▶ **PROMPT**
Transcribe the complete listing exactly.

-- -- --

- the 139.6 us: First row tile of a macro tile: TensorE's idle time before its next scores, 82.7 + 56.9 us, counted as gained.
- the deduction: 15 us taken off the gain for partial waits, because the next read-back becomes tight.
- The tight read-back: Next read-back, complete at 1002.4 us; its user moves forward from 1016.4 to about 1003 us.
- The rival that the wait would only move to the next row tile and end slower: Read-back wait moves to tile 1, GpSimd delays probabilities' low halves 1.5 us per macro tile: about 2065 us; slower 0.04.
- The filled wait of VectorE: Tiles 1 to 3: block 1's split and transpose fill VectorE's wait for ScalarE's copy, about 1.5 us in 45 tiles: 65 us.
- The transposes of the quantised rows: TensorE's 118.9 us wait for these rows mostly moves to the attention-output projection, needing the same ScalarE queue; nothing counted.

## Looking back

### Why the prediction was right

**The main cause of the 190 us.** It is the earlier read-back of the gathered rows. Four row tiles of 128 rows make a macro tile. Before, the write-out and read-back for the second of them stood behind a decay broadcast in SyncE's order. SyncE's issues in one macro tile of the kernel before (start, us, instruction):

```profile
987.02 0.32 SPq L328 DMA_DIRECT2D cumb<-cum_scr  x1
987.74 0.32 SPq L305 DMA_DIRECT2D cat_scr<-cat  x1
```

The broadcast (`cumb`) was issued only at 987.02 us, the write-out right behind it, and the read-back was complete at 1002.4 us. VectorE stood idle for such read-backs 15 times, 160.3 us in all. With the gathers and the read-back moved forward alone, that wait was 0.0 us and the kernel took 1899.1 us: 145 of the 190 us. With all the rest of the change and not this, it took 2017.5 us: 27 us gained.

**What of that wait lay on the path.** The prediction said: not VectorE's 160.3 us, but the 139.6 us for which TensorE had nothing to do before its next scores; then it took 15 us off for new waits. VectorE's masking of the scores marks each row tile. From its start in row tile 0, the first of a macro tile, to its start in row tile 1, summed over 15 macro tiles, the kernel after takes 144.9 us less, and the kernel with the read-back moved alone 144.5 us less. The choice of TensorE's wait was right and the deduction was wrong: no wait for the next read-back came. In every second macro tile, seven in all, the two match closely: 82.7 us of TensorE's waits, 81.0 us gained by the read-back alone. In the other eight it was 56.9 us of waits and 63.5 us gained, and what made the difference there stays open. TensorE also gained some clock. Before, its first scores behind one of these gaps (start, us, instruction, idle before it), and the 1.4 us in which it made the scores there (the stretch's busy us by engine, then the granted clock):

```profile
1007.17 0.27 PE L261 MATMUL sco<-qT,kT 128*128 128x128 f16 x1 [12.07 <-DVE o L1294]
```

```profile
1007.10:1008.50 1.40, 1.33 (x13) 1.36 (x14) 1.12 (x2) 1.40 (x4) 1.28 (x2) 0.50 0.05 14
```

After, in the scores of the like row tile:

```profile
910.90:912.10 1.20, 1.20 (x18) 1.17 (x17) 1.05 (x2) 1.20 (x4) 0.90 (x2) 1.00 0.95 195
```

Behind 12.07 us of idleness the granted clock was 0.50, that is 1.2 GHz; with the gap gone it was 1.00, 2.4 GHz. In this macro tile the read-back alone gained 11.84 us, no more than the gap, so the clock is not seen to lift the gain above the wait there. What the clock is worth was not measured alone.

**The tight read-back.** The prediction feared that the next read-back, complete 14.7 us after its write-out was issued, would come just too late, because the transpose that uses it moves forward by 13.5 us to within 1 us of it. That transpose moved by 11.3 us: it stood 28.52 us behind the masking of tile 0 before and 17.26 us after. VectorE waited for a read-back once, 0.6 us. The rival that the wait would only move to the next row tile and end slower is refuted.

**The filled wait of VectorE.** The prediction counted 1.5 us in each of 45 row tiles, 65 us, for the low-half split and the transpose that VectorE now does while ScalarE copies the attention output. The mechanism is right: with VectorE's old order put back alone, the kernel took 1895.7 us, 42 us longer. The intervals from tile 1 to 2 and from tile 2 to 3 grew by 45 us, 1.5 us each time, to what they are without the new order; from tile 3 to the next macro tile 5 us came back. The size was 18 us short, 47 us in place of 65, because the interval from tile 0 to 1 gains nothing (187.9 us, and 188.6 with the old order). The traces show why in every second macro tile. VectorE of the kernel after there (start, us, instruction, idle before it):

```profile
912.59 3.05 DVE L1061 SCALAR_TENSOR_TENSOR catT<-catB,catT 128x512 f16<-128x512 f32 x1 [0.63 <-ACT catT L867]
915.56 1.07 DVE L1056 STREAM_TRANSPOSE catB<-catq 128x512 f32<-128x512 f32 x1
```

-- -- --

▶ **WRITTEN SOLUTION**
- the 139.6 us: First row tile of a macro tile: TensorE's idle time before its next scores, 82.7 + 56.9 us, counted as gained.
- the deduction: 15 us taken off the gain for partial waits, because the next read-back becomes tight.
- The tight read-back: Next read-back, complete at 1002.4 us; its user moves forward from 1016.4 to about 1003 us.
- The rival that the wait would only move to the next row tile and end slower: Read-back wait moves to tile 1, GpSimd delays probabilities' low halves 1.5 us per macro tile: about 2065 us; slower 0.04.
- The filled wait of VectorE: Tiles 1 to 3: block 1's split and transpose fill VectorE's wait for ScalarE's copy, about 1.5 us in 45 tiles: 65 us.
- The transposes of the quantised rows: TensorE's 118.9 us wait for these rows mostly moves to the attention-output projection, needing the same ScalarE queue; nothing counted.

## Looking back

### Why the prediction was right

**The main cause of the 190 us.** It is the earlier read-back of the gathered rows. Four row tiles of 128 rows make a macro tile. Before, the write-out and read-back for the second of them stood behind a decay broadcast in SyncE's order. SyncE's issues in one macro tile of the kernel before (start, us, instruction):

```profile
987.02 0.32 SPq L328 DMA_DIRECT2D cumb<-cum_scr  x1
987.74 0.32 SPq L305 DMA_DIRECT2D cat_scr<-cat  x1
```

The broadcast (`cumb`) was issued only at 987.02 us, the write-out right behind it, and the read-back was complete at 1002.4 us. VectorE stood idle for such read-backs 15 times, 160.3 us in all. With the gathers and the read-back moved forward alone, that wait was 0.0 us and the kernel took 1899.1 us: 145 of the 190 us. With all the rest of the change and not this, it took 2017.5 us: 27 us gained.

**What of that wait lay on the path.** The prediction said: not VectorE's 160.3 us, but the 139.6 us for which TensorE had nothing to do before its next scores; then it took 15 us off for new waits. VectorE's masking of the scores marks each row tile. From its start in row tile 0, the first of a macro tile, to its start in row tile 1, summed over 15 macro tiles, the kernel after takes 144.9 us less, and the kernel with the read-back moved alone 144.5 us less. The choice of TensorE's wait was right and the deduction was wrong: no wait for the next read-back came. In every second macro tile, seven in all, the two match closely: 82.7 us of TensorE's waits, 81.0 us gained by the read-back alone. In the other eight it was 56.9 us of waits and 63.5 us gained, and what made the difference there stays open. TensorE also gained some clock. Before, its first scores behind one of these gaps (start, us, instruction, idle before it), and the 1.4 us in which it made the scores there (the stretch's busy us by engine, then the granted clock):

```profile
1007.17 0.27 PE L261 MATMUL sco<-qT,kT 128*128 128x128 f16 x1 [12.07 <-DVE o L1294]
```

```profile
1007.10:1008.50 1.40, 1.33 (x13) 1.36 (x14) 1.12 (x2) 1.40 (x4) 1.28 (x2) 0.50 0.05 14
```

After, in the scores of the like row tile:

```profile
910.90:912.10 1.20, 1.20 (x18) 1.17 (x17) 1.05 (x2) 1.20 (x4) 0.90 (x2) 1.00 0.95 195
```

Behind 12.07 us of idleness the granted clock was 0.50, that is 1.2 GHz; with the gap gone it was 1.00, 2.4 GHz. In this macro tile the read-back alone gained 11.84 us, no more than the gap, so the clock is not seen to lift the gain above the wait there. What the clock is worth was not measured alone.

**The tight read-back.** The prediction feared that the next read-back, complete 14.7 us after its write-out was issued, would come just too late, because the transpose that uses it moves forward by 13.5 us to within 1 us of it. That transpose moved by 11.3 us: it stood 28.52 us behind the masking of tile 0 before and 17.26 us after. VectorE waited for a read-back once, 0.6 us. The rival that the wait would only move to the next row tile and end slower is refuted.

**The filled wait of VectorE.** The prediction counted 1.5 us in each of 45 row tiles, 65 us, for the low-half split and the transpose that VectorE now does while ScalarE copies the attention output. The mechanism is right: with VectorE's old order put back alone, the kernel took 1895.7 us, 42 us longer. The intervals from tile 1 to 2 and from tile 2 to 3 grew by 45 us, 1.5 us each time, to what they are without the new order; from tile 3 to the next macro tile 5 us came back. The size was 18 us short, 47 us in place of 65, because the interval from tile 0 to 1 gains nothing (187.9 us, and 188.6 with the old order). The traces show why in every second macro tile. VectorE of the kernel after there (start, us, instruction, idle before it):

```profile
912.59 3.05 DVE L1061 SCALAR_TENSOR_TENSOR catT<-catB,catT 128x512 f16<-128x512 f32 x1 [0.63 <-ACT catT L867]
915.56 1.07 DVE L1056 STREAM_TRANSPOSE catB<-catq 128x512 f32<-128x512 f32 x1
```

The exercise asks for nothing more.